The Wellness Bullshit Artist
Maya stared at the pregnancy test on her iPhone screen, the digital rendering of two pink lines somehow more devastating than the plastic stick in her hand. She was thirty-four, a senior marketing director for VitalLife Supplements, and about to become the punchline of her own career's joke.
Three hours earlier, she'd presented the quarterly strategy to the board. "We're not just selling vitamin supplements anymore," she'd said, clicking through slides of millennials doing yoga on cliffs. "We're selling aspiration. We're selling the promise that with the right nutrients, you can become your best self."
The CEO, a man who'd made his fortune in cryptocurrency before pivoting to wellness, had nodded sagely. "That's the bull, Maya. That's the fucking bull."
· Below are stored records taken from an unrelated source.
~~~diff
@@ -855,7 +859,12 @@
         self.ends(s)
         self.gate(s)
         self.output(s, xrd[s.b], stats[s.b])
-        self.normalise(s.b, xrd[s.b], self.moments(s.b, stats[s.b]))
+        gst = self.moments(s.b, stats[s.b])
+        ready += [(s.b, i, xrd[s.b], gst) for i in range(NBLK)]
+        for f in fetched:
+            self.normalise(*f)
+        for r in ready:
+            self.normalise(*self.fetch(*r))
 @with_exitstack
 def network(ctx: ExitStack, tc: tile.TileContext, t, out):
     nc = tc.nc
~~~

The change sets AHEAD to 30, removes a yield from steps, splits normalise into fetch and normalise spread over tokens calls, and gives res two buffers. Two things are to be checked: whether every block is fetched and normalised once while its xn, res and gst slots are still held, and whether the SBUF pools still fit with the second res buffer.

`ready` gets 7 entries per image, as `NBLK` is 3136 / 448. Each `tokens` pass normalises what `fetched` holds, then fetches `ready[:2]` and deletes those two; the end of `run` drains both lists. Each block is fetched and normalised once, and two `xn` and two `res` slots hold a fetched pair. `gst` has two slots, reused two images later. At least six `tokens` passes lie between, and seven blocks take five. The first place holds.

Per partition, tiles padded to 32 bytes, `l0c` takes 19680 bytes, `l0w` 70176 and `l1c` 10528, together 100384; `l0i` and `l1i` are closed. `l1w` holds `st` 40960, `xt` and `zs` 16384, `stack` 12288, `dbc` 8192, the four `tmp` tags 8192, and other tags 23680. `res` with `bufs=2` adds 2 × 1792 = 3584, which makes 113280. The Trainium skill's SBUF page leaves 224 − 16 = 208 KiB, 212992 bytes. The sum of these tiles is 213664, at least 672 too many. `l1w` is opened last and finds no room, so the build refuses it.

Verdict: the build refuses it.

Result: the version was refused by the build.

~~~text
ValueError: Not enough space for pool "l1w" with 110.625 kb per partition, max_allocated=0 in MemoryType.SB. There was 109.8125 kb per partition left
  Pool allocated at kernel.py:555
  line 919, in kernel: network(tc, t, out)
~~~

He meant it as praise. She'd taken it as such, smiling through the nausea that had nothing to do with morning sickness and everything to do with the way her entire industry operated—selling expensive placebos to people who were just trying to survive late-stage capitalism.
Now, in her office bathroom, she thought about the irony. She'd built her career on convincing women that the right combination of vitamins could fix anything—hormonal imbalances, career burnout, existential dread. But the one thing her prenatal vitamins couldn't fix was the conversation she needed to have with Ethan.
They'd been trying for a year. He'd wanted to stop trying last month, said they were too focused on their careers, that maybe it wasn't meant to happen. She'd agreed, even as she secretly kept taking the supplements, secretly kept hoping.
Her phone buzzed—Ethan.
"Board meeting went late," he texted. "Dinner at 8?"
She typed and deleted three responses before settling on: "Can't wait."
The pregnancy test went into the trash, buried beneath marketing reports and half-empty vitamin bottles. For now, she would sit through another meeting about quarterly projections and brand positioning. She would nod when executives used words like "synergy" and "paradigm shift." She would pretend she didn't know that the only thing more exhausting than the corporate grind was the parenthood track she'd just found herself on—where the stakes were higher, the bullshit ran deeper, and there was no marketing campaign slick enough to sell her on the idea that she was ready.
Maya washed her hands, adjusted her blazer, and walked back into her office. Her iPhone showed three missed calls from her mother. She would call later. After all, she had years to figure out how to explain that she'd spent a decade selling wellness to others while slowly breaking herself.